The applicability of this approach was demonstrated long ago, by Frieden and Alberty (1955), but it faded into obscurity. Recently Beard et al. (2008) took up this suggestion and reanalysed the kinetics of citrate synthase (EC 2.3.3.1) in an exemplary manner, using data from various sources. However, even though this approach can be successful it is very time-consuming to collect all relevant data from published sources and it is doubtful whether the community will really profit from such work by using the rejuvenated data for further investigations.
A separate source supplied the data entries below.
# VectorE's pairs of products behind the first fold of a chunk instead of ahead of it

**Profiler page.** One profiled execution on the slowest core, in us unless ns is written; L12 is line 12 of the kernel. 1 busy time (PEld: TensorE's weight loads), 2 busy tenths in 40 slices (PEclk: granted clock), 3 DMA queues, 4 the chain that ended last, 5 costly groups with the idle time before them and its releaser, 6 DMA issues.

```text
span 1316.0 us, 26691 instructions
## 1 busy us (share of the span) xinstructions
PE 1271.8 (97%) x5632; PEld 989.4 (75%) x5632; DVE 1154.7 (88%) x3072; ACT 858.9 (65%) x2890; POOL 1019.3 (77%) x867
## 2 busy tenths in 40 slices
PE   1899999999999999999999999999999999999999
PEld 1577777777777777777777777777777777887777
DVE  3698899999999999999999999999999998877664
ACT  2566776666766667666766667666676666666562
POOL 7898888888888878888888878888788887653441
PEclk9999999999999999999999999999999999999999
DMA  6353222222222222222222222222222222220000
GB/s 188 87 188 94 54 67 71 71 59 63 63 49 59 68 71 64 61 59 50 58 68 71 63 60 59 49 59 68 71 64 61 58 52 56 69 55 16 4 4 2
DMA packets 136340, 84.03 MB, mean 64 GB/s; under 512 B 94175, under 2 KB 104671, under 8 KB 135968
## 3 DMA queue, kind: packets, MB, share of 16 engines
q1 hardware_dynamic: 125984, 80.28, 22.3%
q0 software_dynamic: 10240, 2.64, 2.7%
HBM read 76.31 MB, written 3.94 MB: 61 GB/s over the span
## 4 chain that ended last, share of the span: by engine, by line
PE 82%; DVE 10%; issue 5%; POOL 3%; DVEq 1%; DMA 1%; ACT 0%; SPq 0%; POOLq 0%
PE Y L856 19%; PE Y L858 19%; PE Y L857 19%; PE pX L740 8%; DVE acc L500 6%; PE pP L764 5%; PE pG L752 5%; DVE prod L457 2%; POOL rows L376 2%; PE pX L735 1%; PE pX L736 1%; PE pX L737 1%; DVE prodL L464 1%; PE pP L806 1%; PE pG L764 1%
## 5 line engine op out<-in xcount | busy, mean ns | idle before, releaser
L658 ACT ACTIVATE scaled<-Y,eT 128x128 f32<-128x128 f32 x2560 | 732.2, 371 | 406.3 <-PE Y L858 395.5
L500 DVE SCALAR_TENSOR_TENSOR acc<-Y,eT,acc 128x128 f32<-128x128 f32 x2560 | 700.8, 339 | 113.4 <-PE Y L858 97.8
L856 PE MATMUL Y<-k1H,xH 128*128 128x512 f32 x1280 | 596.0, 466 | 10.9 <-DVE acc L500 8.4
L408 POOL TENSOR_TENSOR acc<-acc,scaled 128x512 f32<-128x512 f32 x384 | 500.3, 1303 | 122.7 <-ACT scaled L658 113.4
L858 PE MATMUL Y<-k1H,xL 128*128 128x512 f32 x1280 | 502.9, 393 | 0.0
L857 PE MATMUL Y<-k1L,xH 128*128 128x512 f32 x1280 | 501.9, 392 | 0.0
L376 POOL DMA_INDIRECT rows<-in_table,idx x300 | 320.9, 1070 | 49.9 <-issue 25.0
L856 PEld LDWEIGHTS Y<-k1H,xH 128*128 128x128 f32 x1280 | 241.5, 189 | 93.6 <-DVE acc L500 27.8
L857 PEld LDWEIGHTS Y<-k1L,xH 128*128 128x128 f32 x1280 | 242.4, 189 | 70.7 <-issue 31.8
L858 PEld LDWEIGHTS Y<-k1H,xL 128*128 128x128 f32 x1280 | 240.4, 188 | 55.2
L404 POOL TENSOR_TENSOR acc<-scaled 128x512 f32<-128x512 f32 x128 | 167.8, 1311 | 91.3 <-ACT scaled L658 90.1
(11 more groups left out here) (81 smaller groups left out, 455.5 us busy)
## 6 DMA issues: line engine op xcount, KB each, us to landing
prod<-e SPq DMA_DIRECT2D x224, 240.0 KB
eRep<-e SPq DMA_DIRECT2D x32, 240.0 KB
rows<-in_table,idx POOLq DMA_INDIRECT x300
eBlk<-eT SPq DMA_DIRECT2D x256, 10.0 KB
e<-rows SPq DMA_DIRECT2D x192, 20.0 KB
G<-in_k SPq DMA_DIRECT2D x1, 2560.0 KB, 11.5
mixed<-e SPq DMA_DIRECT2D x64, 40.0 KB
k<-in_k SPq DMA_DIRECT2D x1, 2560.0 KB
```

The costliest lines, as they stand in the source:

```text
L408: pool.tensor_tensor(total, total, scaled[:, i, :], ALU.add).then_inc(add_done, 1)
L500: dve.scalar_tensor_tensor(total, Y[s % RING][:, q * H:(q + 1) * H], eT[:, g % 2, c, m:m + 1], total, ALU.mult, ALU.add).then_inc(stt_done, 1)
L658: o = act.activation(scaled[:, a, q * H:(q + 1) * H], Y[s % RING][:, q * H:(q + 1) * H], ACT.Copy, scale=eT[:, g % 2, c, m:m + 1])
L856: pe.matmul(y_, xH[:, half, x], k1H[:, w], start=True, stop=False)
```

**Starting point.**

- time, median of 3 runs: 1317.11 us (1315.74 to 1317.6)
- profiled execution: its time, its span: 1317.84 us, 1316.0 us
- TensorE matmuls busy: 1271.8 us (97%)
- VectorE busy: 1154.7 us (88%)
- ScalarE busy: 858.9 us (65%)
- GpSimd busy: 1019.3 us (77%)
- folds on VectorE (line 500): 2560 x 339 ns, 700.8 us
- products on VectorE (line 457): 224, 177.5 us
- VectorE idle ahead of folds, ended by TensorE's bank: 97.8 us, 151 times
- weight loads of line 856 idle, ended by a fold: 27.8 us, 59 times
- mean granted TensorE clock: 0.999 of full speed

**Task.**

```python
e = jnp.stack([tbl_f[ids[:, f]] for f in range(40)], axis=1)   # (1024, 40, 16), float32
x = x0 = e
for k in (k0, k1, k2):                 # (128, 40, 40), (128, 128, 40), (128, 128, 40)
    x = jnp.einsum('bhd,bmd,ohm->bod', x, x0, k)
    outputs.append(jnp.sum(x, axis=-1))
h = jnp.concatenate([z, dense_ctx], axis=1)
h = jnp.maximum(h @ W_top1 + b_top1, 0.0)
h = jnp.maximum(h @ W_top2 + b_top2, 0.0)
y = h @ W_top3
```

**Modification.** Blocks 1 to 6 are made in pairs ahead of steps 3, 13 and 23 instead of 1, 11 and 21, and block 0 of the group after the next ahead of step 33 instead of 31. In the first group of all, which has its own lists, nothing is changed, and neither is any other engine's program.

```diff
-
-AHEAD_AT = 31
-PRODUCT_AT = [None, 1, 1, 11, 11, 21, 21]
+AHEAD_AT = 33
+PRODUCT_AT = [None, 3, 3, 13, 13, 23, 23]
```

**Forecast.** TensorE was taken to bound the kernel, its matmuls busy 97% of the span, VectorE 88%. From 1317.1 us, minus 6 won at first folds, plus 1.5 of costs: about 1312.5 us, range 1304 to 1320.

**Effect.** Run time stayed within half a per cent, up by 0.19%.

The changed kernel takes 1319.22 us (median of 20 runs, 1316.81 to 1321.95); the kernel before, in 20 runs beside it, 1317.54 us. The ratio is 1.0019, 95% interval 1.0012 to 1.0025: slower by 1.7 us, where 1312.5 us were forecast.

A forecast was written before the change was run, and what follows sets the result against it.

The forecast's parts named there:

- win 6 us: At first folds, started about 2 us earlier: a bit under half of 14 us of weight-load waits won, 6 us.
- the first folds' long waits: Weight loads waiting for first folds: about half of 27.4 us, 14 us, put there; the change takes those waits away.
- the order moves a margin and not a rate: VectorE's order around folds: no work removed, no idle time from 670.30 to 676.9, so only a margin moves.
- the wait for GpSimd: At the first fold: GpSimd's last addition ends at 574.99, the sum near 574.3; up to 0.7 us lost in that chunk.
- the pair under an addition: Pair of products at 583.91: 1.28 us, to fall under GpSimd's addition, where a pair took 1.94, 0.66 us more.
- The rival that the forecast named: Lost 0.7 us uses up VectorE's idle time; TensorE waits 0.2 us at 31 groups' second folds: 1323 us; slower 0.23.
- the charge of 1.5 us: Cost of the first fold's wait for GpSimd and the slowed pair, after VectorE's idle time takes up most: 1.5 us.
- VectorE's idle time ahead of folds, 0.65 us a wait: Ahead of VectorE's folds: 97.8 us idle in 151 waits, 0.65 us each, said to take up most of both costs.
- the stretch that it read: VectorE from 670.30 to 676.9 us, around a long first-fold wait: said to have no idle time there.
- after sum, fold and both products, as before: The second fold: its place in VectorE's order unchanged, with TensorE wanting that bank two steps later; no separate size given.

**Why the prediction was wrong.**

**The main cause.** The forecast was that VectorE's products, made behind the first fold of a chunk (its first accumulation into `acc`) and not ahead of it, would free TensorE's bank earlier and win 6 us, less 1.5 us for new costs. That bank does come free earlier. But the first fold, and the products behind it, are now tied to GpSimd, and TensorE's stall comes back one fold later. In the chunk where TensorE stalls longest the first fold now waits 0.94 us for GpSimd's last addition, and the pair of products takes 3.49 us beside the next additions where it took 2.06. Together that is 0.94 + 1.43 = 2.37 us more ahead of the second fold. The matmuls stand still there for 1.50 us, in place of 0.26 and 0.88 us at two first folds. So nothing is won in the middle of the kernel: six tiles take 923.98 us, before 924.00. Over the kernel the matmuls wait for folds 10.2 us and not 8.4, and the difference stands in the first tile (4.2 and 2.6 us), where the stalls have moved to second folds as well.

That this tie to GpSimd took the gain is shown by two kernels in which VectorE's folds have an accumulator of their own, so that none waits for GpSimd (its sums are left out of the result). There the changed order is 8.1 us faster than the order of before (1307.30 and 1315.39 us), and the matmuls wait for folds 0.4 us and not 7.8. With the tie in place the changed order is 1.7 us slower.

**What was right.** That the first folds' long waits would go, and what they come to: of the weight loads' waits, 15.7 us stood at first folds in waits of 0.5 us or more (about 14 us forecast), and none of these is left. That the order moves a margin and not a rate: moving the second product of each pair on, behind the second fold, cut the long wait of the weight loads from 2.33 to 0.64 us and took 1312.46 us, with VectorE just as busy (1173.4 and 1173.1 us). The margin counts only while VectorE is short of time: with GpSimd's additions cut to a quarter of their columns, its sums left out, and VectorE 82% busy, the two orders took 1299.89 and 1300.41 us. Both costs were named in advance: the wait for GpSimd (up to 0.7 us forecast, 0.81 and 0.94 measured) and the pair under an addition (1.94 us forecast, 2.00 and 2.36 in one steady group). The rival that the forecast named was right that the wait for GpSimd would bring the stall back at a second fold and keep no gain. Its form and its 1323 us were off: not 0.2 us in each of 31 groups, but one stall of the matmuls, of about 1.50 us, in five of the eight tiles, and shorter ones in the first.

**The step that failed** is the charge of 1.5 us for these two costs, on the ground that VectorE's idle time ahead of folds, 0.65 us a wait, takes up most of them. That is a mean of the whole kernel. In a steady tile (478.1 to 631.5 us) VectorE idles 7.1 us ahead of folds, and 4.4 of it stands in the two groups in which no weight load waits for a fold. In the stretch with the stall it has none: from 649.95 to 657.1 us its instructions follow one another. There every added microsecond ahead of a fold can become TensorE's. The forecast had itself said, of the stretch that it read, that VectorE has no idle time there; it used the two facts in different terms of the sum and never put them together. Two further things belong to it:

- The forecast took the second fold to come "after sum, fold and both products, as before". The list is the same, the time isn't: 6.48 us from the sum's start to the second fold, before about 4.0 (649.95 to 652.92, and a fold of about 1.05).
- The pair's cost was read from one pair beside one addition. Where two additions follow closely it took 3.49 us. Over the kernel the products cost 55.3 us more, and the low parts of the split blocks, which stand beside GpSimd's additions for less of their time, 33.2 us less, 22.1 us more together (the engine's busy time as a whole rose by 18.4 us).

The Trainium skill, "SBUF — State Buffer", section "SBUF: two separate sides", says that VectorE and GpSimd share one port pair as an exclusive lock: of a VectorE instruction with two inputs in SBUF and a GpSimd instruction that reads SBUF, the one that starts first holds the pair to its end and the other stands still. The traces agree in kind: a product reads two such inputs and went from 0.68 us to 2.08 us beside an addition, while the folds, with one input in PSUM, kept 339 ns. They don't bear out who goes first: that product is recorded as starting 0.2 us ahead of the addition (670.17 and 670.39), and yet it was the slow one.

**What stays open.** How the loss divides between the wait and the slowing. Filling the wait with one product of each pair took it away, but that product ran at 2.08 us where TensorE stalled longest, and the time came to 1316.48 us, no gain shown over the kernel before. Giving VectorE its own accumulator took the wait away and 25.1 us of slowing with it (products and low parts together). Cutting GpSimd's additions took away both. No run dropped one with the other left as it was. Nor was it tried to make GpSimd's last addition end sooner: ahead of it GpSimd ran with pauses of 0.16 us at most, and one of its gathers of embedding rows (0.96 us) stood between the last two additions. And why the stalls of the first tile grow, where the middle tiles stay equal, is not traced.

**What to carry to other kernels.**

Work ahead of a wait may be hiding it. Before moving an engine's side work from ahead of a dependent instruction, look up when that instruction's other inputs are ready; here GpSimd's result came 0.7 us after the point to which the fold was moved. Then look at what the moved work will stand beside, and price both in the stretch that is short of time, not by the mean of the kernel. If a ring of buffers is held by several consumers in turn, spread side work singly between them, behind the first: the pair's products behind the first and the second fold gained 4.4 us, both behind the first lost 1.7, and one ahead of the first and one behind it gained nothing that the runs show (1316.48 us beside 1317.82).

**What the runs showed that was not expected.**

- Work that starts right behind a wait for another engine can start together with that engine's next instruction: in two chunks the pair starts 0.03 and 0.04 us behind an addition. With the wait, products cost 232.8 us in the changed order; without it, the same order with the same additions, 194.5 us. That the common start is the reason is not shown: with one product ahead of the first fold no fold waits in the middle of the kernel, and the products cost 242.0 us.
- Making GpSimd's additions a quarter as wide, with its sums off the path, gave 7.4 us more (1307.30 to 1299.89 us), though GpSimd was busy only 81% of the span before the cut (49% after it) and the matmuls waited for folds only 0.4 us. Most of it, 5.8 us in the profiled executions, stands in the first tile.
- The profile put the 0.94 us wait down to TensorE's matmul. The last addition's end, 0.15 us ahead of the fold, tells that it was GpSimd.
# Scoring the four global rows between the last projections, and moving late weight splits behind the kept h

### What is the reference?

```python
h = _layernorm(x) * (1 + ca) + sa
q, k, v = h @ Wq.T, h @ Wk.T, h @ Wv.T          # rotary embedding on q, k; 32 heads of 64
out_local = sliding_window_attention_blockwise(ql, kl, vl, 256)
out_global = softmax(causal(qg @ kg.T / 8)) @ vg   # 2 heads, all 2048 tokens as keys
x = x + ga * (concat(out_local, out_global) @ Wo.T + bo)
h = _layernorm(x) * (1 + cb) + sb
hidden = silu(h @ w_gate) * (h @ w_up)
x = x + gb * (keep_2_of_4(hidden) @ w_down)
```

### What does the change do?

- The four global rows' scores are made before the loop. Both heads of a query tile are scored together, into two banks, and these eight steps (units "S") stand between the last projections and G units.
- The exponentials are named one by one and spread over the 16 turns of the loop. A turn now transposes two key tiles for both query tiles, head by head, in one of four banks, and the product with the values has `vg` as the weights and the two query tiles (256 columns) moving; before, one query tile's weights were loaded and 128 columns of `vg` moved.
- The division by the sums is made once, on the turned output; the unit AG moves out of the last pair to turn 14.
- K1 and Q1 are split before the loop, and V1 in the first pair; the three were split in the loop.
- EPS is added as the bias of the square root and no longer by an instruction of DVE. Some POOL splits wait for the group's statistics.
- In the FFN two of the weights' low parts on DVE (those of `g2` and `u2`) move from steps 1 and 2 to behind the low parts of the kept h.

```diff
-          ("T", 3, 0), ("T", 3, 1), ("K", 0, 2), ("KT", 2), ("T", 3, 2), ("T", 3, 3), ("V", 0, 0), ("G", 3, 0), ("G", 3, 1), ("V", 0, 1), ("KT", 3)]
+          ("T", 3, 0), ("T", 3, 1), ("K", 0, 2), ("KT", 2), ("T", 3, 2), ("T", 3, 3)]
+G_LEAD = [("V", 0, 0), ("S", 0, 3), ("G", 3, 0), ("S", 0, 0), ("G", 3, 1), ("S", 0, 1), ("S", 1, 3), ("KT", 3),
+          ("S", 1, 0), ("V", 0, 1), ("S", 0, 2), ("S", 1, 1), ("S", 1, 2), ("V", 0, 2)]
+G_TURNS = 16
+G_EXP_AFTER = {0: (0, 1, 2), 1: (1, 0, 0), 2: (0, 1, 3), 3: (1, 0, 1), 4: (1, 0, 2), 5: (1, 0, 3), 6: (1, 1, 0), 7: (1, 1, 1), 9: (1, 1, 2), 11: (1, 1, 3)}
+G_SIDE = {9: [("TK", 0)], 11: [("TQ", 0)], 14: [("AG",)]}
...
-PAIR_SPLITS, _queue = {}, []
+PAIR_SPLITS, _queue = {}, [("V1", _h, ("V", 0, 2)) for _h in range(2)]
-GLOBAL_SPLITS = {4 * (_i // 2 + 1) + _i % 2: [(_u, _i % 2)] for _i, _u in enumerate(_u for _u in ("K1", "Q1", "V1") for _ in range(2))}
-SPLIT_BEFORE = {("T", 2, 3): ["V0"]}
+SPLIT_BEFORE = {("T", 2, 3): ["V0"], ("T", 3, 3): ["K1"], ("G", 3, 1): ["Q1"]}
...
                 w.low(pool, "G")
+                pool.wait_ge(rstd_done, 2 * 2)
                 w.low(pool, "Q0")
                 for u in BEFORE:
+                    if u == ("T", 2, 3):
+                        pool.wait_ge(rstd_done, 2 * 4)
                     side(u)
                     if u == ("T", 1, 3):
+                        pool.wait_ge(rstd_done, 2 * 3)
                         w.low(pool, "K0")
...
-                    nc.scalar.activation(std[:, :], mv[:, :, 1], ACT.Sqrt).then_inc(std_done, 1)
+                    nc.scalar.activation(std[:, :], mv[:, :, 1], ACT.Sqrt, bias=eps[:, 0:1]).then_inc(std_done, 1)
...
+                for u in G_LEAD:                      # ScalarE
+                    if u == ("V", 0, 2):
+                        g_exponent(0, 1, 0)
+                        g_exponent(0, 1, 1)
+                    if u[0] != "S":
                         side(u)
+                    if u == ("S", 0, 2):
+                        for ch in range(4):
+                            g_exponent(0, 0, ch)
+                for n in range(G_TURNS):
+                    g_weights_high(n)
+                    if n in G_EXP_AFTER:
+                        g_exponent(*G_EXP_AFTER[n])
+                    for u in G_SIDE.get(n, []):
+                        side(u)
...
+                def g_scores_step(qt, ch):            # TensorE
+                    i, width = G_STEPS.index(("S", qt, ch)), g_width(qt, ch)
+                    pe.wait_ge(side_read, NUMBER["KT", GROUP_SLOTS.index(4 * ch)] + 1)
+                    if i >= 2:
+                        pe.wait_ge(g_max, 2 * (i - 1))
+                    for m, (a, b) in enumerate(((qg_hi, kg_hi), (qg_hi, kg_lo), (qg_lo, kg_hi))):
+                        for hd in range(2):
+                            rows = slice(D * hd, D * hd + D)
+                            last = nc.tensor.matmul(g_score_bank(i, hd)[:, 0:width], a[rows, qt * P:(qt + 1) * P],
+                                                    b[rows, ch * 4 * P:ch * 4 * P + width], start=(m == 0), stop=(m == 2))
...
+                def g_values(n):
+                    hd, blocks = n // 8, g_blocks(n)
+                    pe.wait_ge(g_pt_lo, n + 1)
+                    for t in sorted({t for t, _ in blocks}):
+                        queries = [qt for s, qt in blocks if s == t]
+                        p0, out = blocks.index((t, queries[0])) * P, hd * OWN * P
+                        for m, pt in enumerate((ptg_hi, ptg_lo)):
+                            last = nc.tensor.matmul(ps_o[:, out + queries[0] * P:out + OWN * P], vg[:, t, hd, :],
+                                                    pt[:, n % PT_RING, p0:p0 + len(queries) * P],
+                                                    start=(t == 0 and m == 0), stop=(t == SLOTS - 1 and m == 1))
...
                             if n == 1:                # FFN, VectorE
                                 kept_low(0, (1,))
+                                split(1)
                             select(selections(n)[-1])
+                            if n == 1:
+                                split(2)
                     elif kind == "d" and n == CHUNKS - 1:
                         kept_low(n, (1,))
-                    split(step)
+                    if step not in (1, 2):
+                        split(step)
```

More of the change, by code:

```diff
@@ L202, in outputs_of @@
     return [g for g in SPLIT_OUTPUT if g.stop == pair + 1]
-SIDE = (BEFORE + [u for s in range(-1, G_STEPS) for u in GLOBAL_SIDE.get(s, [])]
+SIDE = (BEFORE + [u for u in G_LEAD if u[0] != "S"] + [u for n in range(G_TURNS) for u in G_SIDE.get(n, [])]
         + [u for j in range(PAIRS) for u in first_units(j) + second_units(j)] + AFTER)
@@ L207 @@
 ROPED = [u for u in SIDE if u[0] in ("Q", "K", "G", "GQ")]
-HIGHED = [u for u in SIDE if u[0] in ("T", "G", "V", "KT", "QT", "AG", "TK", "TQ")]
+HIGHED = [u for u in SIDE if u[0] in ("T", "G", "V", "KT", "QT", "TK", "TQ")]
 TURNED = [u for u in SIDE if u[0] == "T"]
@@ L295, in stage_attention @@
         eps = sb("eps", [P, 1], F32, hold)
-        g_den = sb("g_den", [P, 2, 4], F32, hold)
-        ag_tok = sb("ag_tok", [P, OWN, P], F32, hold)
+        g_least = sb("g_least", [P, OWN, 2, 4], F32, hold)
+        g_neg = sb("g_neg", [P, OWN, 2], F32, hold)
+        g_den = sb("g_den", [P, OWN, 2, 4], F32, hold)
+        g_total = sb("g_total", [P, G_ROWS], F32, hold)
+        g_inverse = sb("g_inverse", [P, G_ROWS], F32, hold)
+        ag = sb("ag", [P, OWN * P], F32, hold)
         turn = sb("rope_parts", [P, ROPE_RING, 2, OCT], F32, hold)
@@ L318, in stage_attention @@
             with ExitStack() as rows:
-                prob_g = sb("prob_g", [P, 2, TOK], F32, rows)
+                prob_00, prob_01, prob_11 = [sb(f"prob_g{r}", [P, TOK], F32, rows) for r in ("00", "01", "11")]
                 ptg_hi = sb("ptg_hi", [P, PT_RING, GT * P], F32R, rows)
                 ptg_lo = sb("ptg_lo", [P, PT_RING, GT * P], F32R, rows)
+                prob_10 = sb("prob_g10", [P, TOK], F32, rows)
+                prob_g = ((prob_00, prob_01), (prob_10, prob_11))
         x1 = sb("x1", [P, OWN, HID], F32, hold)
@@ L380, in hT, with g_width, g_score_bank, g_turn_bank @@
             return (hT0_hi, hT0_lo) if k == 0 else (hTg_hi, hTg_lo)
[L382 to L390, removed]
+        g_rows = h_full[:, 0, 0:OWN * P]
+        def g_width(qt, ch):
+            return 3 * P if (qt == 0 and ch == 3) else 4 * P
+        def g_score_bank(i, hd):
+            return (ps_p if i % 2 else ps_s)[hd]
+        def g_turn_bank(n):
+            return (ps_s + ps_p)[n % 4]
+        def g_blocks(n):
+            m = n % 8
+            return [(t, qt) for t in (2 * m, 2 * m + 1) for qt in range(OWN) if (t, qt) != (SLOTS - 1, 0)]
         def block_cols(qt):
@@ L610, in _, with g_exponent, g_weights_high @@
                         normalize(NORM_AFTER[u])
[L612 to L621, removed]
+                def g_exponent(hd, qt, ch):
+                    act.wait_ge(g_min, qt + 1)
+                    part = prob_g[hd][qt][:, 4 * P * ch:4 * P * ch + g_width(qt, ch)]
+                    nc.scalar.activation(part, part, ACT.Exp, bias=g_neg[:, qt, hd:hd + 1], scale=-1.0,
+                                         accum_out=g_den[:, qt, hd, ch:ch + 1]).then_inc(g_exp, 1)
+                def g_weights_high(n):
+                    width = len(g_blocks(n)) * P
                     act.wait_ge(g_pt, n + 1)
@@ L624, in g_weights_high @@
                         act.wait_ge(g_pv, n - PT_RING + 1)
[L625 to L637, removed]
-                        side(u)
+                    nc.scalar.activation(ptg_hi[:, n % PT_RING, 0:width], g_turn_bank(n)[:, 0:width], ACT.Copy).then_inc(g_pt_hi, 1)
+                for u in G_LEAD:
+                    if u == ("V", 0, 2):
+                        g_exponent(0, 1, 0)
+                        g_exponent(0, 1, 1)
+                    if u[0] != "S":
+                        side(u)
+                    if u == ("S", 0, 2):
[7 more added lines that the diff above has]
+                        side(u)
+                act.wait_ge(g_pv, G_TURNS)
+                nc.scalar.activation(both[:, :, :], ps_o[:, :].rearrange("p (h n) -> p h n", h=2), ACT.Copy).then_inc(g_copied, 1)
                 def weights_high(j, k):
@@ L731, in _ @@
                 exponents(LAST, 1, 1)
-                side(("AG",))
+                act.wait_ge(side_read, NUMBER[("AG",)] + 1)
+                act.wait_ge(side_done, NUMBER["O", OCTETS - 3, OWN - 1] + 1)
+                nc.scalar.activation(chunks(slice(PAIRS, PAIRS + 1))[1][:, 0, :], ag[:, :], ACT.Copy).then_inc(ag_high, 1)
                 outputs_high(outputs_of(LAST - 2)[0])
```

Androgen Receptor high throughput screening Additionally, correction of calculated and published data can be considered a retrospective method. What about avoiding these correction requirements and generating prospective comparable data by adopting appropriate recommendations or standards? However, what does standardization mean, what kinds of standards are available? The basic idea of
standardized assays is to unify the experimental conditions when carrying out the experimental characterization of an identified enzyme. This can be equated with the use of a single, uniform and agreed methodology HKI-272 price and would lead to a set of protocols or experimental recipes that might be applicable for the study of enzymes in comparable cellular environments. In molecular Bumetanide biology protocols are not unusual, and are applied, for example, in procedures for heterologous expression of proteins in yeast using vectors made in Escherichia coli, etc. The hope is to significantly reduce the method-dependent between-laboratory variability of reported enzyme data when applying uniform methodologies for enzyme characterizations. In the field of applied enzymology clinical chemists were also
concerned with the difficulty to interpret enzyme-activity measurements in human serum due to the numerous analytical procedures for enzyme assays performed. This not only leads to uncertainties of the physicians to diagnose the patients with a clear vision of a disease and to decide for the correct therapy, but also complicates the transfer of clinical laboratory results from the literature to the daily medicinal treatment of the patients. Therefore, in the 1970s the Enzyme Commission of the Netherlands Society for Clinical Chemistry introduced recommended methods for the determination of the activity of a series of enzymes and subjected these uniform methods a test under the supervision of the Netherlands National External Quality Control Program.